The Field is vast enough, the Materials are Splendid enough, and the subject is of Weight enough to employ the greatest Scholar of the Age, for Seven Years.— I am no great Scholar and have had but a few Months time. but I hope the Men of Genius & Science in America will pursue the subject to more Advantage.

by the hurry and precipitation, with which the Work was undertaken conducted and compleated, I have been obliged to be too inattentive both to Method and the ornaments of Style, for the present Taste of our Countrymen: for I perceive that Taste and Elegance are the Cry.— This appears to me like establishing Manufactures of Lace, Fringe & Embroidery in a Country before there is any of Silk, Velvet or Cloth.— Our Countrymen are by no means advanced enough in Solid Science and Learning in Mathematicks & Philosophy, in Greek & Latin to devote so much of their Time to Rhetorick. The ignorance of old Mummius, who threatned the Master of the Ship to compell him to replace the Paintings of Apelles if he lost them would become Us much better.2 I am no Ennemy to Elegance. but I Say no Man has a right to think of Elegance, till he has secured Substance—nor then to Seek more of it, than he can afford. That Taste which for its Gratification will commit Knavery & run in debt beyond the Ability to pay, merits execration. That Elegance 544 which devours Honour, Truth and Independency: which Scorns Reputations, and can reconcile itself to ignominy, public or private is a Monster that Hercules ought to destroy.

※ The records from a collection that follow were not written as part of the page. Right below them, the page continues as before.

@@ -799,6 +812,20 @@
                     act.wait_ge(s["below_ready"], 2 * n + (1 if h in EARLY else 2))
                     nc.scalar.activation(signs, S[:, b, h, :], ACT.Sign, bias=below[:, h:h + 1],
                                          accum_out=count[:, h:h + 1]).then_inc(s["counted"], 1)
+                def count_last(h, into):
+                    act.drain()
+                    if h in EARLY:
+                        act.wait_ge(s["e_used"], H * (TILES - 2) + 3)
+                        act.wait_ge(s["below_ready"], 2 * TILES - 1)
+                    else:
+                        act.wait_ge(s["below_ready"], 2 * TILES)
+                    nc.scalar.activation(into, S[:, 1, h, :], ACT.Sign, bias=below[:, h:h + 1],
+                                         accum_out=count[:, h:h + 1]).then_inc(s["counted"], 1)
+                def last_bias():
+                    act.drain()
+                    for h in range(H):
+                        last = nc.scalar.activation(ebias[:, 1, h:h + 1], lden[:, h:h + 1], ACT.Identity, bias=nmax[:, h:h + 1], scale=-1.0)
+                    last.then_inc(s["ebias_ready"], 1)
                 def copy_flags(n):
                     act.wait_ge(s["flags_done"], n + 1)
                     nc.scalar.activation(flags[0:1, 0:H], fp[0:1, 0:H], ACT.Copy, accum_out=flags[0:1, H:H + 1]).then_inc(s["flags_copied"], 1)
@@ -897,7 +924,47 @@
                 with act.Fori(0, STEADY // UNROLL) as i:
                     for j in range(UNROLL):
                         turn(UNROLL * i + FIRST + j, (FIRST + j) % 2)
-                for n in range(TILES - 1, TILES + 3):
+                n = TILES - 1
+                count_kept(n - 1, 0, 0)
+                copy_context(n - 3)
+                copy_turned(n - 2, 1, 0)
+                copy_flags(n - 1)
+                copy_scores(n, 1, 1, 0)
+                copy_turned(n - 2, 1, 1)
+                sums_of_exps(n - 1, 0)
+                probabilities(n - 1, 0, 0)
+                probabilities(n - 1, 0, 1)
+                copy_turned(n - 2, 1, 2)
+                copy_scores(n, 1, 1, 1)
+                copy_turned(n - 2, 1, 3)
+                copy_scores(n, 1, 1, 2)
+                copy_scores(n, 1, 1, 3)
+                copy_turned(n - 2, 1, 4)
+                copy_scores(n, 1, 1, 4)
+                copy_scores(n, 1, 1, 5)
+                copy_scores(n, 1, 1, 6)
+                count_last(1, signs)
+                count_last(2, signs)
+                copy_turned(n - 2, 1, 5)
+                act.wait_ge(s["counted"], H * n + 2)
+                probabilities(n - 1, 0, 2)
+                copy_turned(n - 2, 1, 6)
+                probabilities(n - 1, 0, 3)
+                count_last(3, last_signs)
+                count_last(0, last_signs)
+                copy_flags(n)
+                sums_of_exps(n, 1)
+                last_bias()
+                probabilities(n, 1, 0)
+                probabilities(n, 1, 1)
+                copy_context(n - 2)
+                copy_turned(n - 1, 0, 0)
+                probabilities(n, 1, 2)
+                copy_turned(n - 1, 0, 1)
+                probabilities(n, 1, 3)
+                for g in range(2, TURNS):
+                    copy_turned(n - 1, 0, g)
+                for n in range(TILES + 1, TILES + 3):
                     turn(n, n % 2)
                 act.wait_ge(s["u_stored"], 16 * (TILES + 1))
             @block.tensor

If the Courts of Justice must be Stopped at the Point of the Bayonet, if the Laws must be trampled under foot to Satisfy Elegance, it is a Dæmon that ought to be sent back to Hell.3

Libertatem, Amicitiam, Fidem, præcipua humani Animi bona.4 These are essential to human Happiness. Finery, of every kind may be dispensed with, untill it can be reconciled to the other.

Yours affectionately

John Adams.

RC (NN:John Adams Letters and Documents); internal address: “Hon. Richard Cranch.”; endorsed: “From his Excy. / Jno Adams Esqr. / Jany: 15th. 1787.” LbC (Adams Papers); APM Reel 113.

1.

On this date JA also wrote to Cotton Tufts, informing him that the London bookseller Charles Dilly was sending him and Isaac Smith Sr. copies of the first volume of his Defence of the Const. (Adams Papers). JA provided a list of those to whom copies should be distributed that included his sons and Cranch. Tufts replied on 15 May (Adams Papers), reporting that the books had been distributed to the people indicated in JA’s letter and to others as determined by himself, Cranch, and Smith. See also note 3. For more on the Defence of the Const., see Descriptive List of Illustrations, No. 8, above.

2.

In 146 B.C., as part of his campaign to organize the province of Macedonia, the Roman praetor Lucius Mummius destroyed Corinth. He looted the artwork of portrait painter Apelles (fl. 332 B.C.) and others as gifts for supporters, or to be displayed in Rome. JA refers here to a popular critique of Mummius, who was so “ignorant” of art that he warned his troops to “replace” any works lost or broken in transit (P. T. Sandhurst, ed., The Table Book of Art: A History of Art in All Countries and Ages, N.Y., 1880, p. 11; Oxford Classical Dicy. ).

3.

In his letter to Tufts, JA wrote more forcefully of the “Dæmon of Discord” that symbolized Shays’ Rebellion, but he dismissed the insurgents’ long-term impact on Massachusetts political life. “If the good People of our State, are not disposed to surrender their Liberties and Safety and the Rights of Posterity into the hands of a few drunken Horse Jockeys, they will think it time to Support a Government which is worthy of them, not withstanding that philosophical Nonsense has been propagated among them, in Aid of Horse Jockey Knavery.”

4.

JA paraphrases Tacitus, Histories, Book 1.15, lines 22–24: You will hold liberty, friendship, and fidelity as the highest goods of the human soul.